This is the temp reported by NVMonitor right after playing Mount and Blade at 1600x1200. Just the stock fan on an eVGA 8800GT Superclocked edition. Should I try to get that down some?
No, that’s perfectly normal. Nvidia desktop cards usually can go into the 80s or 90s without any trouble.
Hah. I didn’t even think nvidia fans came ON until 70C.
I have a BFG 512mb 8800GT OC, and it will hit between 70 and 80 deg during gaming. I use RivaTuner to maintain a fan profile that spins the fan up to 100% on hitting a certain GPU core temp threshold, and back down when the GPU cools. The card has never overheated or glitched during play, so as the others say, it should be normal.
As others mentioned, that’s pretty normal. If it is running to hot it’ll be fairly obvious - graphical corruption and or crashing.
I think they range from around 65 (idle, desktop use (not on Vista!)), to 130 (screaming fans, hold on to your pixels speed) degrees C.
My 18 month old 8800 GTX died a week and a half ago. It was probably from overheating. One of my case fans died overnight one night when I was downloading Kings Bounty. My system had been running hot due to problems with my water cooling before that. After the overnight incident artifacts began appearing even when the card was cool and it got worse from there.
My new GTX 260 runs much cooler than the 8800. 45ish at idle whereas the 8800 was 60ish.

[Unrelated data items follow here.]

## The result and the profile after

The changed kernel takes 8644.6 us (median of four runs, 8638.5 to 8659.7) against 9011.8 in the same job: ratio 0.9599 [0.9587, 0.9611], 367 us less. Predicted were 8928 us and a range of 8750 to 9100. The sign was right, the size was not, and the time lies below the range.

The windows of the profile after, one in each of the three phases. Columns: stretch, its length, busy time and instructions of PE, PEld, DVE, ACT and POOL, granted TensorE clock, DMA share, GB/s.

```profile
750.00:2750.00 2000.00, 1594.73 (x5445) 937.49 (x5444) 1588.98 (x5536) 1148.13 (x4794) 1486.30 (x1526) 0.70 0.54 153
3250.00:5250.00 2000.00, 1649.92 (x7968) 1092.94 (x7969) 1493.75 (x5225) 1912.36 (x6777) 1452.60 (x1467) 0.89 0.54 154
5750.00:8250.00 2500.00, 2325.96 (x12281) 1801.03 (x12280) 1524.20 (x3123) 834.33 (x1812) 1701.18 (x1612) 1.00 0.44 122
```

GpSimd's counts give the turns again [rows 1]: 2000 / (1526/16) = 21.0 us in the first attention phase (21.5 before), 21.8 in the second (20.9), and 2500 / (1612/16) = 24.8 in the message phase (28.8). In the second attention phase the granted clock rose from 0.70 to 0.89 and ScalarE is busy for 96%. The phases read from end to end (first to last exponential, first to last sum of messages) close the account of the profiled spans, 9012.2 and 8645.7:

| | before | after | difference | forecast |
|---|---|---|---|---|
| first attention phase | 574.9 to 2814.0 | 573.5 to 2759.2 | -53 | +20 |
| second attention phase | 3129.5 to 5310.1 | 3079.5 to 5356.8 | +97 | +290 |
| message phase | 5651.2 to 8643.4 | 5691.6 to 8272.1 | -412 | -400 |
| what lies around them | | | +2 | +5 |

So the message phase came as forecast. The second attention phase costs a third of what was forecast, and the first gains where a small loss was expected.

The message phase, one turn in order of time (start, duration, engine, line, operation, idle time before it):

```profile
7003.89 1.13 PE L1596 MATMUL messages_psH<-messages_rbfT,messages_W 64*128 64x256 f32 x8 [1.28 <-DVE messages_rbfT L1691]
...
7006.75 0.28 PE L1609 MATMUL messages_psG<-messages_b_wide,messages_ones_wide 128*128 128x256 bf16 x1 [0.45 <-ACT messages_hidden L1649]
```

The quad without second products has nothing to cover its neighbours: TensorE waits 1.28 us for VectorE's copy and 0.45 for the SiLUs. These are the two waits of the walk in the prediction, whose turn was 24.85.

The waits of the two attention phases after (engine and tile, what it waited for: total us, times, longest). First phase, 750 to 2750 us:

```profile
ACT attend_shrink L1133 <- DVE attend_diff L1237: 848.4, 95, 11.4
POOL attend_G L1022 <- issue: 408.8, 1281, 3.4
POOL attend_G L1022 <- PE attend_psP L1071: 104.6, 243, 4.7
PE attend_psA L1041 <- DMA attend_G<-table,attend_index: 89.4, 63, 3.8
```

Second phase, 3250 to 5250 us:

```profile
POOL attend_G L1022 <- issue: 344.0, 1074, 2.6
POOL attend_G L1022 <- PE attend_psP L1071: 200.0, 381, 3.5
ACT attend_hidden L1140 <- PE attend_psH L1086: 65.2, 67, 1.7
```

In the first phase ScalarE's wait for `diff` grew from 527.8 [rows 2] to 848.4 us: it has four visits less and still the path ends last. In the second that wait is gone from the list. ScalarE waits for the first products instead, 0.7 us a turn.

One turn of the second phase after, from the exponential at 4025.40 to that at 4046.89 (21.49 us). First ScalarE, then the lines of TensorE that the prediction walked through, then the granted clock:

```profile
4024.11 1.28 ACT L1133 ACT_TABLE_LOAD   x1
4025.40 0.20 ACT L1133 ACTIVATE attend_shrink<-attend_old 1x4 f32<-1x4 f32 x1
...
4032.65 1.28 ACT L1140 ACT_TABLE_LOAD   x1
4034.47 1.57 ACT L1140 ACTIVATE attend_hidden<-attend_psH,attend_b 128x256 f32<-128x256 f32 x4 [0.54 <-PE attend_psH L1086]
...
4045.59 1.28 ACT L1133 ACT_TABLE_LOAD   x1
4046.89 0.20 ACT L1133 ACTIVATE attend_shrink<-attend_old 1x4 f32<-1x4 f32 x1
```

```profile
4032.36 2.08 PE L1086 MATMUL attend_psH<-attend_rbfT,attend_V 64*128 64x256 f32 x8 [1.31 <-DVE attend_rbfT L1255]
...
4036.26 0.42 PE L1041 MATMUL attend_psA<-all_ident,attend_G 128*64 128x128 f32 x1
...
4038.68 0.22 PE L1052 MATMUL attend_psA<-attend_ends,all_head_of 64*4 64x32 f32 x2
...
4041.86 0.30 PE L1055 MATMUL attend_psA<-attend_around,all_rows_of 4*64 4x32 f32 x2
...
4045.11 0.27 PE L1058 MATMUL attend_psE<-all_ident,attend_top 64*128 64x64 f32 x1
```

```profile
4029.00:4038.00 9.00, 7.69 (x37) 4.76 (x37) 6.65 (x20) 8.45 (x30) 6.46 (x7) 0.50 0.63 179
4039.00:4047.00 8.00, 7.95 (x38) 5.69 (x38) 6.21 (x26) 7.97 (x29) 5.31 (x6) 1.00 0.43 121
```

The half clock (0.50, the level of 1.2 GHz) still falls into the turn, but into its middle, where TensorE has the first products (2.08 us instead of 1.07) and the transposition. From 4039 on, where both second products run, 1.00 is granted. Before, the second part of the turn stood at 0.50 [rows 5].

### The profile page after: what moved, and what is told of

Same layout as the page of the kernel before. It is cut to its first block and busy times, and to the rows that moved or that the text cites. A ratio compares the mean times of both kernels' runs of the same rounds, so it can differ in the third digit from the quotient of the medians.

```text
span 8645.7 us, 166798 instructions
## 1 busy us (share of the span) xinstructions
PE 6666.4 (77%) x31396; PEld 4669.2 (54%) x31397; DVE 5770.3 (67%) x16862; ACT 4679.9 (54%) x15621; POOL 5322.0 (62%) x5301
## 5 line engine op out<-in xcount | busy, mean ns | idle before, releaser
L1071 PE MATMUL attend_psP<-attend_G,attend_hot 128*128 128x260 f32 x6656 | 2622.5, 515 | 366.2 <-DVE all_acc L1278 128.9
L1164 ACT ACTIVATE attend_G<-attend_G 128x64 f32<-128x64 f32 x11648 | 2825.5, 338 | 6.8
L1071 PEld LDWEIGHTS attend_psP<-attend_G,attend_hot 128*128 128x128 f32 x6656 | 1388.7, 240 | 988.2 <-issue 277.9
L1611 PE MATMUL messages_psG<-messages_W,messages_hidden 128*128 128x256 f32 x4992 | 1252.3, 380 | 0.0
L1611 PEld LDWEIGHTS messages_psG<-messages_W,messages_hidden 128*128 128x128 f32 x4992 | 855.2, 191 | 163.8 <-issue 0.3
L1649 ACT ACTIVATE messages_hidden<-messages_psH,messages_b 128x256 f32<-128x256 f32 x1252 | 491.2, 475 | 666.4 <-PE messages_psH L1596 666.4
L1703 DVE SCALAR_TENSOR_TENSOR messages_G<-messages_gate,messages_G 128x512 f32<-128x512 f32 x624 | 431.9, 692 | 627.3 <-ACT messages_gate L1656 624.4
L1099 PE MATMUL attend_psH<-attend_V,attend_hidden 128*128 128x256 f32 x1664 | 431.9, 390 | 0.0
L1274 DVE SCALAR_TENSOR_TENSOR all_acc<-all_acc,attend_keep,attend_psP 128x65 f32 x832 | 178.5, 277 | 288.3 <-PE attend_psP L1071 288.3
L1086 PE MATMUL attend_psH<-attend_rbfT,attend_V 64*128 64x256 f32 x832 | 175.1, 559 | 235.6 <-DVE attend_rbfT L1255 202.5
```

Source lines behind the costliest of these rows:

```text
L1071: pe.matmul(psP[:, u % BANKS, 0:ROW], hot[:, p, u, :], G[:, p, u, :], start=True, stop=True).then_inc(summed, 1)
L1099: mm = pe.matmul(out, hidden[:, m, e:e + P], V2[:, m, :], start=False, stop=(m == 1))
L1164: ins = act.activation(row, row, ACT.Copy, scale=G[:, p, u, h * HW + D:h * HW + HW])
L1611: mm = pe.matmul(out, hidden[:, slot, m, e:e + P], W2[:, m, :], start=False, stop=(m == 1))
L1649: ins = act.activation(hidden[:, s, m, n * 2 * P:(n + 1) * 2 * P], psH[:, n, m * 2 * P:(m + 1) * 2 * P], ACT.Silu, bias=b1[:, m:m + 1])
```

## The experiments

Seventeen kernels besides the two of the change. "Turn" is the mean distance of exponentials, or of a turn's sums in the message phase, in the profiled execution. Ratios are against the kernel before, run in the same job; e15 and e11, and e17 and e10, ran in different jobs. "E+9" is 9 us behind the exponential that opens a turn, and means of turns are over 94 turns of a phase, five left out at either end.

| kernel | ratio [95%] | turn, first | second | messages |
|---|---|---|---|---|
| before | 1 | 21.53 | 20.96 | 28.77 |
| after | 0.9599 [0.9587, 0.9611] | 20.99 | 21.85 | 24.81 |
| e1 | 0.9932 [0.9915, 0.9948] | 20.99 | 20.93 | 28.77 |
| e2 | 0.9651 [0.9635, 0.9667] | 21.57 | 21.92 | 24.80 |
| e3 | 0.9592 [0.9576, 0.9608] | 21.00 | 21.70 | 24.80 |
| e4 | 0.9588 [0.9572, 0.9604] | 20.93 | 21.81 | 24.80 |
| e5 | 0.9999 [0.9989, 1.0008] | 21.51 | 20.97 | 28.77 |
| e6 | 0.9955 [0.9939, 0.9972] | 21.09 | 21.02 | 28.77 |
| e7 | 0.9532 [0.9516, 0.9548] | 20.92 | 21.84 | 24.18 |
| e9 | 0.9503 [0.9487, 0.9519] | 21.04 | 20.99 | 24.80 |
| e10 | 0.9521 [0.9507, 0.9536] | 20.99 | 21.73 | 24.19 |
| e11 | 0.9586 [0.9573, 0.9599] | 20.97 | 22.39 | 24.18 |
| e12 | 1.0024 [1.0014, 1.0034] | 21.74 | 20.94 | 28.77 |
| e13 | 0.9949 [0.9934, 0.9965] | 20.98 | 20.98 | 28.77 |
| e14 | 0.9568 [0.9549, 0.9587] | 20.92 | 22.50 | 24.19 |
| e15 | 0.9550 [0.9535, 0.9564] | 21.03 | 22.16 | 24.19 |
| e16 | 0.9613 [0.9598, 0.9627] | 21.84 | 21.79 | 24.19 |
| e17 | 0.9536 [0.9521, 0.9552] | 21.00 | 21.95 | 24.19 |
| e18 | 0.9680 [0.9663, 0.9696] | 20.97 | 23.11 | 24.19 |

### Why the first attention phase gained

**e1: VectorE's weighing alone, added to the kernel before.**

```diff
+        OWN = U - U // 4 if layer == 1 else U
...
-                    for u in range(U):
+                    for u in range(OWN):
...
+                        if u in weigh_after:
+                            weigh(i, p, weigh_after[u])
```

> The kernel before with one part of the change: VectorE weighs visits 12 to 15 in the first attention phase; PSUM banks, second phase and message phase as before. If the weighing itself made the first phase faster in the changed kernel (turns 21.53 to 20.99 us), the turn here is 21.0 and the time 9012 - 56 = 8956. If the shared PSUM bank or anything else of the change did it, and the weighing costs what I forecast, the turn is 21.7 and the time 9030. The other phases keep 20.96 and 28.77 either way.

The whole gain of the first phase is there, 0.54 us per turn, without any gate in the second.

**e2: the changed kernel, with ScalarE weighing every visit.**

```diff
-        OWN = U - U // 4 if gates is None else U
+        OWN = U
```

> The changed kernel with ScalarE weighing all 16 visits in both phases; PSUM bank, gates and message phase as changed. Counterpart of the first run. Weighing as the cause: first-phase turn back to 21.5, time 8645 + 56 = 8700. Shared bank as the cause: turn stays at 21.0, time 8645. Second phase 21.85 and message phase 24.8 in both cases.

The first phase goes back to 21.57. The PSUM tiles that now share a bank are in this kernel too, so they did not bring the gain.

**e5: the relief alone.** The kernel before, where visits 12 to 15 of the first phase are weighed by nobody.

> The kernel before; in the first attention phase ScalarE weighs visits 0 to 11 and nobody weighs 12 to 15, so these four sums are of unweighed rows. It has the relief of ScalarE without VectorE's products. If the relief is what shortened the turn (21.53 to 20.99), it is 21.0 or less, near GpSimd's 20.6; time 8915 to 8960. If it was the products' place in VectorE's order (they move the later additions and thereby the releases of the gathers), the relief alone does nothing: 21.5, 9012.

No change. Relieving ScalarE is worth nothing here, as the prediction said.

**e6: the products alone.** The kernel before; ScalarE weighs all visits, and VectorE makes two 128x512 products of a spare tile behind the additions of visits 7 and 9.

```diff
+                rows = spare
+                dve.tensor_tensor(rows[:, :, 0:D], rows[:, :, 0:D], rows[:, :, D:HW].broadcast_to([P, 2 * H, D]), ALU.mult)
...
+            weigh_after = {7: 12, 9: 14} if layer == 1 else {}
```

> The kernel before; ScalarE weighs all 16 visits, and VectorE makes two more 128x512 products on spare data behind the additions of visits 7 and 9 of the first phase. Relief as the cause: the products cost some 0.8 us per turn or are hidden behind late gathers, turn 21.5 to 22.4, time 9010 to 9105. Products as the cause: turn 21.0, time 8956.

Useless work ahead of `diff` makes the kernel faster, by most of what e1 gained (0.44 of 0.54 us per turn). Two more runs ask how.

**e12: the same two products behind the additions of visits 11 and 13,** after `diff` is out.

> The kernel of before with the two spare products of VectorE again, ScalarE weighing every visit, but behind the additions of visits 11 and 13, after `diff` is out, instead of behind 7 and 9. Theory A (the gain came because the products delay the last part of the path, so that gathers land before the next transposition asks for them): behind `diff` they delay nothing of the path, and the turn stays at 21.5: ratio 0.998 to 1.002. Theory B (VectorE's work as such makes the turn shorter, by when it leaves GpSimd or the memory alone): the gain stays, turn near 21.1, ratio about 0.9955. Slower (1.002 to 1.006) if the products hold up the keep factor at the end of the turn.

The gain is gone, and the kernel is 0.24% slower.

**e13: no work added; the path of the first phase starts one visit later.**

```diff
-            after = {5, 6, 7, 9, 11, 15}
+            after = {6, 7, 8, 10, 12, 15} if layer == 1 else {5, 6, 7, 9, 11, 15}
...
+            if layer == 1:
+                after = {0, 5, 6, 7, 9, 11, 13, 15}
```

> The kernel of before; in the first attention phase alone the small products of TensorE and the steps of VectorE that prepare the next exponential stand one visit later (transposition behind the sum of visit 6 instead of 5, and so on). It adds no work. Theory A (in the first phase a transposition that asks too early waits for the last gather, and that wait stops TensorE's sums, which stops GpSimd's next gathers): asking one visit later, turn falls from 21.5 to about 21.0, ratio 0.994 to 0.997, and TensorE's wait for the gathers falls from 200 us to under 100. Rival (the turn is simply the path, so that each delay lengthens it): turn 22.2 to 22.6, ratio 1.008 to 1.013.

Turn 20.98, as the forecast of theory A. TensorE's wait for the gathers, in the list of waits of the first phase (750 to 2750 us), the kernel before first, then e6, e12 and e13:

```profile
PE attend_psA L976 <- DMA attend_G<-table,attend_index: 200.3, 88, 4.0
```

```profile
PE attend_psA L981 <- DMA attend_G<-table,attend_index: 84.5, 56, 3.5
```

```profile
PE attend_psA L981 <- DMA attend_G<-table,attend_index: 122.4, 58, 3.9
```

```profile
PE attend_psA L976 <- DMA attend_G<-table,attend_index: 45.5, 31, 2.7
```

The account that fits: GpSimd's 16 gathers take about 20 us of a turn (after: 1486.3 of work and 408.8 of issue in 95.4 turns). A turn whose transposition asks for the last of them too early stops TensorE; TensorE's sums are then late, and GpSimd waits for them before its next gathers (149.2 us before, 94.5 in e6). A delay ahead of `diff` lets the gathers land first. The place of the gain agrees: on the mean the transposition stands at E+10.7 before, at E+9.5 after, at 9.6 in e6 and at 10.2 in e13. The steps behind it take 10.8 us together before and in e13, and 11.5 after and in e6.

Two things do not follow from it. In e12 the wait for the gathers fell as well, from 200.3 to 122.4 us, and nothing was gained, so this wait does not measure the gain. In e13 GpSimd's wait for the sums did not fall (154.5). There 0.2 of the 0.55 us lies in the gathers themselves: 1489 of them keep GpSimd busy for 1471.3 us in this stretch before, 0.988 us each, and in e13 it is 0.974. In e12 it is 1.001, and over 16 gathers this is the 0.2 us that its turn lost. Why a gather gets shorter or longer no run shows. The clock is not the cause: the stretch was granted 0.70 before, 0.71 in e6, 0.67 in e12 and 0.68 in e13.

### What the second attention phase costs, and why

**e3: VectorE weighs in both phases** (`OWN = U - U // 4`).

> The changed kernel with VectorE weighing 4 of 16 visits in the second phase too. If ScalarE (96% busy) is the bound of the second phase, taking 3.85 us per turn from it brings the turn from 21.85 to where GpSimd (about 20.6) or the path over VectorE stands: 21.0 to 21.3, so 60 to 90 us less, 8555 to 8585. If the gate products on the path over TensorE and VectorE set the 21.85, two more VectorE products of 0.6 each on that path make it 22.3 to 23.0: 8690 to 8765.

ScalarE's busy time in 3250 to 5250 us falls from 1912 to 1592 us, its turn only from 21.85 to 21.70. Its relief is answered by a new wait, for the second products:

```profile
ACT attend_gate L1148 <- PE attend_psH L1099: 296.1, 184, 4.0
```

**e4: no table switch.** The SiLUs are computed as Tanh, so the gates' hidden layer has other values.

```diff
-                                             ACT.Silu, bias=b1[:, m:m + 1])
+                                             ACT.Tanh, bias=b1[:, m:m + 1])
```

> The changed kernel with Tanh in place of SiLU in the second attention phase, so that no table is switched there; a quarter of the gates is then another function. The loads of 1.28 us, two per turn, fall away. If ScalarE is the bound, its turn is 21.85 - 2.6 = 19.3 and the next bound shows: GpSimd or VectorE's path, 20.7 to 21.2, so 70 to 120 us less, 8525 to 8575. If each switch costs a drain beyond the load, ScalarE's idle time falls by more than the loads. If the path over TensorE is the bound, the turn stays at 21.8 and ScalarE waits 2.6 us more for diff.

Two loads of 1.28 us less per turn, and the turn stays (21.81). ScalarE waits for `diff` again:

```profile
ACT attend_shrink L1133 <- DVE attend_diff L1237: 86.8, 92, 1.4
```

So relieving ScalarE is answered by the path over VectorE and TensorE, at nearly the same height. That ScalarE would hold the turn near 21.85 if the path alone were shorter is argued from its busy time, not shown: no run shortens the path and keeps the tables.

On a positive note the installation of the 260 was easy despite its huge size due to the similiar nature of the footprint of both cards.
how is the noise of the 260?
[B]Tom’s Nvidia GeForce GTX 260/280 Review[/B]
The noise reported for the 260 in the above review is high but I honestly never notice my GTX 260’s fans over the noise of my case fans(which are way too loud).
My current system is by far the loudest system I have ever had. I am definitely going to design my next system by evaluating the noise level of each component.